Start of DATA FOR PROCESSING

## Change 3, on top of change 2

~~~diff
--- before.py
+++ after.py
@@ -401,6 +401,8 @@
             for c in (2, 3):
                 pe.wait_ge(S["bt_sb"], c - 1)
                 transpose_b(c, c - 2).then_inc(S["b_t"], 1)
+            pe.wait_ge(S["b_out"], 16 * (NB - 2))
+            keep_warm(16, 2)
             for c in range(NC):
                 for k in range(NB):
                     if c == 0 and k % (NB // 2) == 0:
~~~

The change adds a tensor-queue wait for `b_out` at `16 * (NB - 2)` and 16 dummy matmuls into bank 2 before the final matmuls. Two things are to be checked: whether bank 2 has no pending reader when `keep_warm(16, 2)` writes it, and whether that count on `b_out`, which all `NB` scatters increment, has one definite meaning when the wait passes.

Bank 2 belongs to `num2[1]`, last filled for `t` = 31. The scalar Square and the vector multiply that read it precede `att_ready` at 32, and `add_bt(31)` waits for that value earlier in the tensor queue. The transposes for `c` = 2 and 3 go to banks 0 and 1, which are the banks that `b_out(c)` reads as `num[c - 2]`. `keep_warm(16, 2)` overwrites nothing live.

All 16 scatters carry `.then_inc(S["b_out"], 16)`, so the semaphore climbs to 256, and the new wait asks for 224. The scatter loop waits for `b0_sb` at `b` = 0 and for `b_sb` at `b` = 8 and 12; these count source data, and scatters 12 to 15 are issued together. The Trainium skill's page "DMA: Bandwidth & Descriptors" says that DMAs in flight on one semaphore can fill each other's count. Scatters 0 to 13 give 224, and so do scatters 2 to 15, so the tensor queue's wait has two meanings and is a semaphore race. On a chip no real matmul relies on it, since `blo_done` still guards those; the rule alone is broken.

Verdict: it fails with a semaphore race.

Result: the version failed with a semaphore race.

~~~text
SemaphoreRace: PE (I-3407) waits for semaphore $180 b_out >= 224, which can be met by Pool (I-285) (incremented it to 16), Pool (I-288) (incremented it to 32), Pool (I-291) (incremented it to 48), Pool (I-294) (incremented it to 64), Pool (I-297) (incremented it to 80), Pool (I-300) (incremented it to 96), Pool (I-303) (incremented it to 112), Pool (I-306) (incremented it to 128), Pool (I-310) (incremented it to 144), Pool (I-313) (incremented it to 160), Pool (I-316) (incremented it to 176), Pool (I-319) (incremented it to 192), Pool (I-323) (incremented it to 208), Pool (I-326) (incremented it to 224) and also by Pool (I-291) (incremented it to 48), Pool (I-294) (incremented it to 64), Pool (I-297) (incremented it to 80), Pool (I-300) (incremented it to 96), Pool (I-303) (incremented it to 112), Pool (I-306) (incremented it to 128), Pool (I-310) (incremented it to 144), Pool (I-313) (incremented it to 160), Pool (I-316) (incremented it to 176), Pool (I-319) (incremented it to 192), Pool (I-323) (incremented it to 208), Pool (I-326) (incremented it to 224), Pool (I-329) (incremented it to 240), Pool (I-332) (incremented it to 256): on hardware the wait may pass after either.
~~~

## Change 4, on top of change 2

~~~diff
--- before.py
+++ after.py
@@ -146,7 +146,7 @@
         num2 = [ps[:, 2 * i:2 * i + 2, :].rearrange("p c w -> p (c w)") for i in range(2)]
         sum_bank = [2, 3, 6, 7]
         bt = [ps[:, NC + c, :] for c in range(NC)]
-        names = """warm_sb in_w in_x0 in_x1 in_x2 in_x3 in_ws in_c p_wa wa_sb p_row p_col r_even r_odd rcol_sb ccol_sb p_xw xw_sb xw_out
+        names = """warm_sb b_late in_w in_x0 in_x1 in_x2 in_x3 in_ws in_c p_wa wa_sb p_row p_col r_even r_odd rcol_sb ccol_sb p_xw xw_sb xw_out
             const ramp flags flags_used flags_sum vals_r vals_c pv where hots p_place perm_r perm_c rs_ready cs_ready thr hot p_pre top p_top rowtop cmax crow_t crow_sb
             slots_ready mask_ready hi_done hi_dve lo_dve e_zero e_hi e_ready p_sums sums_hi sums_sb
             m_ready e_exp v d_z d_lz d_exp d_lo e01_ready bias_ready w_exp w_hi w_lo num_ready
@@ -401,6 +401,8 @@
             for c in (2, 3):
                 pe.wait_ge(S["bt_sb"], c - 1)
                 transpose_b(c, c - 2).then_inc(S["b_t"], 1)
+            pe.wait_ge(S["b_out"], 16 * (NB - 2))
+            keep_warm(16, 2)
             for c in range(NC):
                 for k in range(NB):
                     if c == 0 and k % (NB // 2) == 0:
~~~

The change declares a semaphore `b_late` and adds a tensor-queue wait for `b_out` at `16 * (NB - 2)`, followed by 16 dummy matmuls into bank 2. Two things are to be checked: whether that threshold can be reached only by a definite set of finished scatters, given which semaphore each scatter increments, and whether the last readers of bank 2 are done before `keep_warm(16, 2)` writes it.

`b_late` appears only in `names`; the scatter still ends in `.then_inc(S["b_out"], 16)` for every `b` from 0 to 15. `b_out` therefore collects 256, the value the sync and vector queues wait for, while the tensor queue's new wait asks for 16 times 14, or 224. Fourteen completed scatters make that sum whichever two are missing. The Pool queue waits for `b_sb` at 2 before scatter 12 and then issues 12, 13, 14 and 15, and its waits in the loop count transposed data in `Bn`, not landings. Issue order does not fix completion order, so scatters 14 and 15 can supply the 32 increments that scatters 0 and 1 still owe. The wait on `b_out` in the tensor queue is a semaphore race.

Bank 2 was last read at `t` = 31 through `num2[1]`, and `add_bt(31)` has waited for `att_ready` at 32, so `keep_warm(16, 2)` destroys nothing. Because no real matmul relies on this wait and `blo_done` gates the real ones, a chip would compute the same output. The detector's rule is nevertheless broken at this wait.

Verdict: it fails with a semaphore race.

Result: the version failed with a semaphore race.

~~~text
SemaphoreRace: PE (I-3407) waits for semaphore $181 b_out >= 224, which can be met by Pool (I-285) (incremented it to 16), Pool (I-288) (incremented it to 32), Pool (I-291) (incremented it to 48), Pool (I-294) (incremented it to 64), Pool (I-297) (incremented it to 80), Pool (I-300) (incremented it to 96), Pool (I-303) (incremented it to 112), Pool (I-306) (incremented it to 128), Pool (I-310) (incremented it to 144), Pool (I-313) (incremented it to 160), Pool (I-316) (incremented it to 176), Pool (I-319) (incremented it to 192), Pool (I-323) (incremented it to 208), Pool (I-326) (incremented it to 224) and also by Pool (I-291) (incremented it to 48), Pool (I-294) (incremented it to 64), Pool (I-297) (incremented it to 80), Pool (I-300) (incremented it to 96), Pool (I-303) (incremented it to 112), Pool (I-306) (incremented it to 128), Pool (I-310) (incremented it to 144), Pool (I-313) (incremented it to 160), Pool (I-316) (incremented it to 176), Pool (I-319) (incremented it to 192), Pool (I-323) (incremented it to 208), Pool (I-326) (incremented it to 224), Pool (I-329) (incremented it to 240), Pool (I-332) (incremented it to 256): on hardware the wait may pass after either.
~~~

End of DATA FOR PROCESSING

§ **PROBLEM**: Please restate every record above word for word.

§ **ANSWER BELOW**:
## Change 3, on top of change 2

~~~diff
--- before.py
+++ after.py
@@ -401,6 +401,8 @@
             for c in (2, 3):
                 pe.wait_ge(S["bt_sb"], c - 1)
                 transpose_b(c, c - 2).then_inc(S["b_t"], 1)
+            pe.wait_ge(S["b_out"], 16 * (NB - 2))
+            keep_warm(16, 2)
             for c in range(NC):
                 for k in range(NB):
                     if c == 0 and k % (NB // 2) == 0:
~~~

The change adds a tensor-queue wait for `b_out` at `16 * (NB - 2)` and 16 dummy matmuls into bank 2 before the final matmuls. Two things are to be checked: whether bank 2 has no pending reader when `keep_warm(16, 2)` writes it, and whether that count on `b_out`, which all `NB` scatters increment, has one definite meaning when the wait passes.

Bank 2 belongs to `num2[1]`, last filled for `t` = 31. The scalar Square and the vector multiply that read it precede `att_ready` at 32, and `add_bt(31)` waits for that value earlier in the tensor queue. The transposes for `c` = 2 and 3 go to banks 0 and 1, which are the banks that `b_out(c)` reads as `num[c - 2]`. `keep_warm(16, 2)` overwrites nothing live.

All 16 scatters carry `.then_inc(S["b_out"], 16)`, so the semaphore climbs to 256, and the new wait asks for 224. The scatter loop waits for `b0_sb` at `b` = 0 and for `b_sb` at `b` = 8 and 12; these count source data, and scatters 12 to 15 are issued together. The Trainium skill's page "DMA: Bandwidth & Descriptors" says that DMAs in flight on one semaphore can fill each other's count. Scatters 0 to 13 give 224, and so do scatters 2 to 15, so the tensor queue's wait has two meanings and is a semaphore race. On a chip no real matmul relies on it, since `blo_done` still guards those; the rule alone is broken.

Verdict: it fails with a semaphore race.

Result: the version failed with a semaphore race.

~~~text
SemaphoreRace: PE (I-3407) waits for semaphore $180 b_out >= 224, which can be met by Pool (I-285) (incremented it to 16), Pool (I-288) (incremented it to 32), Pool (I-291) (incremented it to 48), Pool (I-294) (incremented it to 64), Pool (I-297) (incremented it to 80), Pool (I-300) (incremented it to 96), Pool (I-303) (incremented it to 112), Pool (I-306) (incremented it to 128), Pool (I-310) (incremented it to 144), Pool (I-313) (incremented it to 160), Pool (I-316) (incremented it to 176), Pool (I-319) (incremented it to 192), Pool (I-323) (incremented it to 208), Pool (I-326) (incremented it to 224) and also by Pool (I-291) (incremented it to 48), Pool (I-294) (incremented it to 64), Pool (I-297) (incremented it to 80), Pool (I-300) (incremented it to 96), Pool (I-303) (incremented it to 112), Pool (I-306) (incremented it to 128), Pool (I-310) (incremented it to 144), Pool (I-313) (incremented it to 160), Pool (I-316) (incremented it to 176), Pool (I-319) (incremented it to 192), Pool (I-323) (incremented it to 208), Pool (I-326) (incremented it to 224), Pool (I-329) (incremented it to 240), Pool (I-332) (incremented it to 256): on hardware the wait may pass after either.
~~~

## Change 4, on top of change 2

~~~diff
--- before.py
+++ after.py
@@ -146,7 +146,7 @@
         num2 = [ps[:, 2 * i:2 * i + 2, :].rearrange("p c w -> p (c w)") for i in range(2)]
         sum_bank = [2, 3, 6, 7]
         bt = [ps[:, NC + c, :] for c in range(NC)]
-        names = """warm_sb in_w in_x0 in_x1 in_x2 in_x3 in_ws in_c p_wa wa_sb p_row p_col r_even r_odd rcol_sb ccol_sb p_xw xw_sb xw_out
+        names = """warm_sb b_late in_w in_x0 in_x1 in_x2 in_x3 in_ws in_c p_wa wa_sb p_row p_col r_even r_odd rcol_sb ccol_sb p_xw xw_sb xw_out
             const ramp flags flags_used flags_sum vals_r vals_c pv where hots p_place perm_r perm_c rs_ready cs_ready thr hot p_pre top p_top rowtop cmax crow_t crow_sb
             slots_ready mask_ready hi_done hi_dve lo_dve e_zero e_hi e_ready p_sums sums_hi sums_sb
             m_ready e_exp v d_z d_lz d_exp d_lo e01_ready bias_ready w_exp w_hi w_lo num_ready
@@ -401,6 +401,8 @@
             for c in (2, 3):
                 pe.wait_ge(S["bt_sb"], c - 1)
                 transpose_b(c, c - 2).then_inc(S["b_t"], 1)
+            pe.wait_ge(S["b_out"], 16 * (NB - 2))
+            keep_warm(16, 2)
             for c in range(NC):
                 for k in range(NB):
                     if c == 0 and k % (NB // 2) == 0:
~~~

The change declares a semaphore `b_late` and adds a tensor-queue wait for `b_out` at `16 * (NB - 2)`, followed by 16 dummy matmuls into bank 2. Two things are to be checked: whether that threshold can be reached only by a definite set of finished scatters, given which semaphore each scatter increments, and whether the last readers of bank 2 are done before `keep_warm(16, 2)` writes it.

`b_late` appears only in `names`; the scatter still ends in `.then_inc(S["b_out"], 16)` for every `b` from 0 to 15. `b_out` therefore collects 256, the value the sync and vector queues wait for, while the tensor queue's new wait asks for 16 times 14, or 224. Fourteen completed scatters make that sum whichever two are missing. The Pool queue waits for `b_sb` at 2 before scatter 12 and then issues 12, 13, 14 and 15, and its waits in the loop count transposed data in `Bn`, not landings. Issue order does not fix completion order, so scatters 14 and 15 can supply the 32 increments that scatters 0 and 1 still owe. The wait on `b_out` in the tensor queue is a semaphore race.

Bank 2 was last read at `t` = 31 through `num2[1]`, and `add_bt(31)` has waited for `att_ready` at 32, so `keep_warm(16, 2)` destroys nothing. Because no real matmul relies on this wait and `blo_done` gates the real ones, a chip would compute the same output. The detector's rule is nevertheless broken at this wait.

Verdict: it fails with a semaphore race.

Result: the version failed with a semaphore race.

~~~text
SemaphoreRace: PE (I-3407) waits for semaphore $181 b_out >= 224, which can be met by Pool (I-285) (incremented it to 16), Pool (I-288) (incremented it to 32), Pool (I-291) (incremented it to 48), Pool (I-294) (incremented it to 64), Pool (I-297) (incremented it to 80), Pool (I-300) (incremented it to 96), Pool (I-303) (incremented it to 112), Pool (I-306) (incremented it to 128), Pool (I-310) (incremented it to 144), Pool (I-313) (incremented it to 160), Pool (I-316) (incremented it to 176), Pool (I-319) (incremented it to 192), Pool (I-323) (incremented it to 208), Pool (I-326) (incremented it to 224) and also by Pool (I-291) (incremented it to 48), Pool (I-294) (incremented it to 64), Pool (I-297) (incremented it to 80), Pool (I-300) (incremented it to 96), Pool (I-303) (incremented it to 112), Pool (I-306) (incremented it to 128), Pool (I-310) (incremented it to 144), Pool (I-313) (incremented it to 160), Pool (I-316) (incremented it to 176), Pool (I-319) (incremented it to 192), Pool (I-323) (incremented it to 208), Pool (I-326) (incremented it to 224), Pool (I-329) (incremented it to 240), Pool (I-332) (incremented it to 256): on hardware the wait may pass after either.
~~~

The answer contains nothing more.